MDSCAL is a non-metric
multidimensional scaling program for the analysis of similarities.
The program, which operates on a matrix of similarity or dissimilarity
measures, is designed to find, for each dimensionality specified,
the best geometric representation of the data in the space. The
uses of non-metric multidimensional scaling are similar to those of
factor analysis, e.g. clusters of variables can be spotted, the dimensionality
of the data can be discovered, and dimensions can sometimes be interpreted.
The CONFIG program can be used to perform analysis on an MDSCAL output
configuration. Input configuration. Normally an internally
created arbitrary starting configuration is used to begin the computation.

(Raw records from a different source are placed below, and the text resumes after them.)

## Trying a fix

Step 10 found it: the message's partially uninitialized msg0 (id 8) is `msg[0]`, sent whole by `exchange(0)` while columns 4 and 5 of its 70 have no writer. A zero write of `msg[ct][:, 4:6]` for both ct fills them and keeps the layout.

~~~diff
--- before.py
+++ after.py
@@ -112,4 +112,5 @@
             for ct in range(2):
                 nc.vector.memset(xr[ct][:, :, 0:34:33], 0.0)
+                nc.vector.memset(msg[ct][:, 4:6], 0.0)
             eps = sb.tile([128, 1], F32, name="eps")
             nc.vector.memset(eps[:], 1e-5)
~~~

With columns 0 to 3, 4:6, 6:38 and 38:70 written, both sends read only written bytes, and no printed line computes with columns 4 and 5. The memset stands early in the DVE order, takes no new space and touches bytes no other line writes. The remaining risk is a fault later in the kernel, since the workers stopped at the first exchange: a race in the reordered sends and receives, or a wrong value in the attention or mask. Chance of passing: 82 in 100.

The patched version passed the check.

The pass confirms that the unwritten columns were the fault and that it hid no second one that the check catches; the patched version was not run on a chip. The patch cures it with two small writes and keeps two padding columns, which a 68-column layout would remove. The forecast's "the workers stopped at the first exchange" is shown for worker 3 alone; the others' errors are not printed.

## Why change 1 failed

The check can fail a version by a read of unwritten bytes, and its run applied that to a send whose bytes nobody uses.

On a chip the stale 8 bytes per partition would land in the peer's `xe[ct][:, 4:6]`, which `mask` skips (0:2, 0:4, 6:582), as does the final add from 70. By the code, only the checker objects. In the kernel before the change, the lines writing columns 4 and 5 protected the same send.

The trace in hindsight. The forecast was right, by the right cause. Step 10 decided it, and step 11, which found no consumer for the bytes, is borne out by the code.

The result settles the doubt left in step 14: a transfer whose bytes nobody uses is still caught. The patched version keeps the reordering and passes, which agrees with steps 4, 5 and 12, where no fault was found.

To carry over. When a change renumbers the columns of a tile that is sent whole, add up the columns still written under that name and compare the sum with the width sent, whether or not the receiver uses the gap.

The user may, however, supply an initial configuration. There are
several possible reasons for providing a starting configuration. The
user may have theoretical reasons for beginning with a certain configuration;
one may wish to perform further iteration on a configuration which
is not yet close enough to the best configuration; or, to save computing
time, one may wish to provide a higher dimensional configuration as
a starting point for a lower dimensional configuration. Scaling
algorithm. The program starts with an initial configuration, either
generated arbitrarily or supplied by the user, and iterates (using
a procedure of the "steepest descent" type) over successive trial
configurations, each time comparing the rank order of inter-point
differences in the trial configuration with the rank order of the
corresponding measure in the data. A "badness of fit" measure (stress
coefficient) is computed after each iteration and the configuration
is rearranged accordingly to improve the fit to the data, until, ideally,
the rank order of distances in the configuration is perfectly monotonic
with the rank order of dissimilarities given by the data; in that
case, the "stress" will be zero. In practice, the scaling computation
stops, in any given number of dimensions, because the stress reaches
a sufficiently small value (STRMIN), the scale factor (magnitude)

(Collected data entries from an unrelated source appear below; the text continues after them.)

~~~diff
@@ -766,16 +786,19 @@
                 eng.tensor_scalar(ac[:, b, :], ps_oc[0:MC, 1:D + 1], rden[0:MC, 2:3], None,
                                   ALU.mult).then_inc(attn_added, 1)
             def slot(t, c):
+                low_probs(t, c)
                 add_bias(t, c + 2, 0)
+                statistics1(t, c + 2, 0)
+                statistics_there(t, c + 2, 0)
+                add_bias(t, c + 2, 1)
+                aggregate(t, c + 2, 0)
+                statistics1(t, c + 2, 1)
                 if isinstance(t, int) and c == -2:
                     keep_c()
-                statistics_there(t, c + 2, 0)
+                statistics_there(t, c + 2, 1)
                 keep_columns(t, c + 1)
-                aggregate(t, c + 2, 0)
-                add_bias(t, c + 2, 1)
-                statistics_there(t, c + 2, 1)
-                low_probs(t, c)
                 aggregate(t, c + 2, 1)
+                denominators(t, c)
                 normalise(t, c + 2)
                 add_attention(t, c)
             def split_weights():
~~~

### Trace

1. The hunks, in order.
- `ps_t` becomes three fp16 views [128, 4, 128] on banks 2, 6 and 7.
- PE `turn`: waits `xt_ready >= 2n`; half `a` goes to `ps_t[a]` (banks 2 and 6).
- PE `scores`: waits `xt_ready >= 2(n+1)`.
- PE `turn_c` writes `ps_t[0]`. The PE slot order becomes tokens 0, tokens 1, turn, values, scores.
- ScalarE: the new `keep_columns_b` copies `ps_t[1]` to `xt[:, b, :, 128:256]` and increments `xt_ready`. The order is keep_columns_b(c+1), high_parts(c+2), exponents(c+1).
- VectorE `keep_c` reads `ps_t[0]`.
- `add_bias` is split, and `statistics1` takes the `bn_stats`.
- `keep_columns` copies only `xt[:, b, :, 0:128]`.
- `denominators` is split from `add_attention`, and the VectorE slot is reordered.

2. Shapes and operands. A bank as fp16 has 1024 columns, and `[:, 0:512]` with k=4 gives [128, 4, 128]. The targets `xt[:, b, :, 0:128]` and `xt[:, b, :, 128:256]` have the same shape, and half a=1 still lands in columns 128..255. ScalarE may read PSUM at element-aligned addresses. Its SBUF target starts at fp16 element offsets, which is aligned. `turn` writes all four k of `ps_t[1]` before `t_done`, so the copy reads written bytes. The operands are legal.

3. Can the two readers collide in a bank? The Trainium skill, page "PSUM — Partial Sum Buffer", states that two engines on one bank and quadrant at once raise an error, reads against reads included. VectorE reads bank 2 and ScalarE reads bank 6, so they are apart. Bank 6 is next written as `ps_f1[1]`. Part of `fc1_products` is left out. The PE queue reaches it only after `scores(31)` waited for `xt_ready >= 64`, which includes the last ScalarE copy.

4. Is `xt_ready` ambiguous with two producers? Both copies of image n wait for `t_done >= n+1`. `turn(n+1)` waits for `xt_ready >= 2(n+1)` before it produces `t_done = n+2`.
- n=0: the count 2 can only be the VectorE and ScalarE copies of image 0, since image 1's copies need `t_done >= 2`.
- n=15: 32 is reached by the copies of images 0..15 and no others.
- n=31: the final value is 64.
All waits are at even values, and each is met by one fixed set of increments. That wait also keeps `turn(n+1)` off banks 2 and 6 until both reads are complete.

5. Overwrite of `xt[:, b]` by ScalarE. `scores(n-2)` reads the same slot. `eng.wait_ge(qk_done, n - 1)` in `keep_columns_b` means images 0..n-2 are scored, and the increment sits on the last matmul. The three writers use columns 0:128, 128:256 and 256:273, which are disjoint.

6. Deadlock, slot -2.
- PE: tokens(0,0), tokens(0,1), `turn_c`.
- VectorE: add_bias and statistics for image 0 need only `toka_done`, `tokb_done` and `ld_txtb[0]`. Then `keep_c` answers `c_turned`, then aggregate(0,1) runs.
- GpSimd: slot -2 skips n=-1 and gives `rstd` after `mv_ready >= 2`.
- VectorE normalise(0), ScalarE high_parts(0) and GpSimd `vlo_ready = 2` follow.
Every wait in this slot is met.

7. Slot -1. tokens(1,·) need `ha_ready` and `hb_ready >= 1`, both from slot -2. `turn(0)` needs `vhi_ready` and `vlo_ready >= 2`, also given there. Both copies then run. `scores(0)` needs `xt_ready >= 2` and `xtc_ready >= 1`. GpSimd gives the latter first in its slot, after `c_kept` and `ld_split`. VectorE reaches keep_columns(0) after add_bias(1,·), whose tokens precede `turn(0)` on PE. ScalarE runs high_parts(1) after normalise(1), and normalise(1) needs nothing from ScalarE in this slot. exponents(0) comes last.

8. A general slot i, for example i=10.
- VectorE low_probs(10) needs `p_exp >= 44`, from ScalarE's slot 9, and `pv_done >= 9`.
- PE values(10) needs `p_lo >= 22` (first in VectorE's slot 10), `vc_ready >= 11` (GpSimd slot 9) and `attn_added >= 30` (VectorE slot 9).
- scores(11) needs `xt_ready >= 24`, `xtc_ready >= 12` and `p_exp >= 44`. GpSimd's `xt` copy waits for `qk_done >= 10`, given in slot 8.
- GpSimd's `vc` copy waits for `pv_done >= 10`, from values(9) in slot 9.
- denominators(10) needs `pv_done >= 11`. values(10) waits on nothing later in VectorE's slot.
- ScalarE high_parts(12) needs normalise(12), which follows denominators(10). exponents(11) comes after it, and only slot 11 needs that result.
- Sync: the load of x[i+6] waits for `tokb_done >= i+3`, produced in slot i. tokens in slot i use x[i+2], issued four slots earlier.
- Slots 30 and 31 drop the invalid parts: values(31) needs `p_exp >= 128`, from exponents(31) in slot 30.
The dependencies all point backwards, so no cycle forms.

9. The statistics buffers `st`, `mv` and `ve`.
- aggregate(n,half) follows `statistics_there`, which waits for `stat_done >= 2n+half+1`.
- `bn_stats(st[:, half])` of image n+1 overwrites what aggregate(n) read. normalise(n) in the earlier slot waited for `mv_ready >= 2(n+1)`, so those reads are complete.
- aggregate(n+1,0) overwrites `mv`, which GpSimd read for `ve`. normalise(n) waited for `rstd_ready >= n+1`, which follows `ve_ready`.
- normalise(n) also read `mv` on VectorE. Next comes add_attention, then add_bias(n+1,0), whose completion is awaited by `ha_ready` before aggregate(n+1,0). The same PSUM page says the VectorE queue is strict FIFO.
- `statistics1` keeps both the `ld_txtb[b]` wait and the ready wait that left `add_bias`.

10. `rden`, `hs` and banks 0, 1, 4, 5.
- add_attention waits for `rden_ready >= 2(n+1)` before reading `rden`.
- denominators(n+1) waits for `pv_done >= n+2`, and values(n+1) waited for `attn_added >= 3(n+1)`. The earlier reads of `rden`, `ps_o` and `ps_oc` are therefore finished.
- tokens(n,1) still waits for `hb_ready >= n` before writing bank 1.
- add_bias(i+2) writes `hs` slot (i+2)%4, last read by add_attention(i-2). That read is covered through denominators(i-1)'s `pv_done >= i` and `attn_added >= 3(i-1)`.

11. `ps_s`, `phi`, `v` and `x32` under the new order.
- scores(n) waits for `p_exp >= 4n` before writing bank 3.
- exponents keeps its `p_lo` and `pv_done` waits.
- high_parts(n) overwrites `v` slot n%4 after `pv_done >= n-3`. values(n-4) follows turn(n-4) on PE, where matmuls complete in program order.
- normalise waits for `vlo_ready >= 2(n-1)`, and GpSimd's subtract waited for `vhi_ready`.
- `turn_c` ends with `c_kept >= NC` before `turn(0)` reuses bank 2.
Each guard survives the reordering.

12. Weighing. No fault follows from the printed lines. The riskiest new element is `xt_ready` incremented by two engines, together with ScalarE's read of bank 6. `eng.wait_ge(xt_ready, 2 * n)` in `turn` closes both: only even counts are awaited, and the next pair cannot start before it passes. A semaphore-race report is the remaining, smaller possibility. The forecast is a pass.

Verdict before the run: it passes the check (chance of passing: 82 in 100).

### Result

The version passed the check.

of the gradient reaches a sufficiently small value (SRGFMN), the stress
has been improving too slowly (SRATIO), or the preset maximum number
of iterations is reached (ITERATIONS). The program stops on whichever
condition comes first. The same procedure is repeated for the next
lower dimensionality using the previous results as the initial configuration,
until a specified minimum number of dimensions is reached. During
computation, the cosine of the angle between successive gradients
plays an important role in several ways; optionally, two internal
weighting parameters may be specified (see parameters COSAVW and ACSAVW).
Dimensionality and metric. Solutions may be obtained in
2 to 10 dimensions. The user controls the dimensionality of the configurations
obtained by specifying the maximum and minimum number of dimensions
desired, and the difference between the dimensionality of the successive
solutions produced (see parameters DMAX, DMIN, and DDIF). The user
also specifies, using parameter R, whether the distance metric should
be Euclidean (R=2), the usual case, or some other Minkowski r-metric.
Stress. Stress is a measure of how well the configuration
matches the data. The user may choose between two alternate formulas
for computing the stress coefficient: either the stress is standardized
by the sum of the squared distances from the mean (SQDIST) or the
stress is standardized by the sum of the squared deviations from the
mean (SQDEV). In many situations, the configurations reached by the
two formulas will not be substantially different. Larger values of
stress result from formula 2 for the same degree of fit. Ties
in input coefficients. There are two alternative methods for handling
ties among the input data values; the corresponding distances can
be required to be equal (TIES=EQUAL) or they can be allowed to differ
(TIES=DIFFER). When there are few ties, it makes little difference
which approach is used. When there are a great many ties it does make
a difference, and the context must be considered in making the choice.
28.1 General Description
| Iteration | the iteration number |
| Stress | the current value of the stress |
| SRAT | the current value of the stress ratio |
| SRATAV | the current stress ratio average (it is an exponentially weighted average) |
| CAGRGL | the cosine of the angle between the current gradient and the previous gradient |
| COSAV | the current value of the average cosine of the angle between successive gradients |
| (a weighted average) | |
| ACSAV | the current value of the average absolute value of the cosine of the angle |
| between successive gradients (a weighted average) | |
| SFGR | the length (more properly, the scale factor) of the gradient |
| STEP | the step size. |
Reason for termination. When computation is terminated, the reason is indicated by one of the remarks: "Minimum was achieved", "Maximum number of iterations were used", "Satisfactory stress was reached", or "Zero stress was reached".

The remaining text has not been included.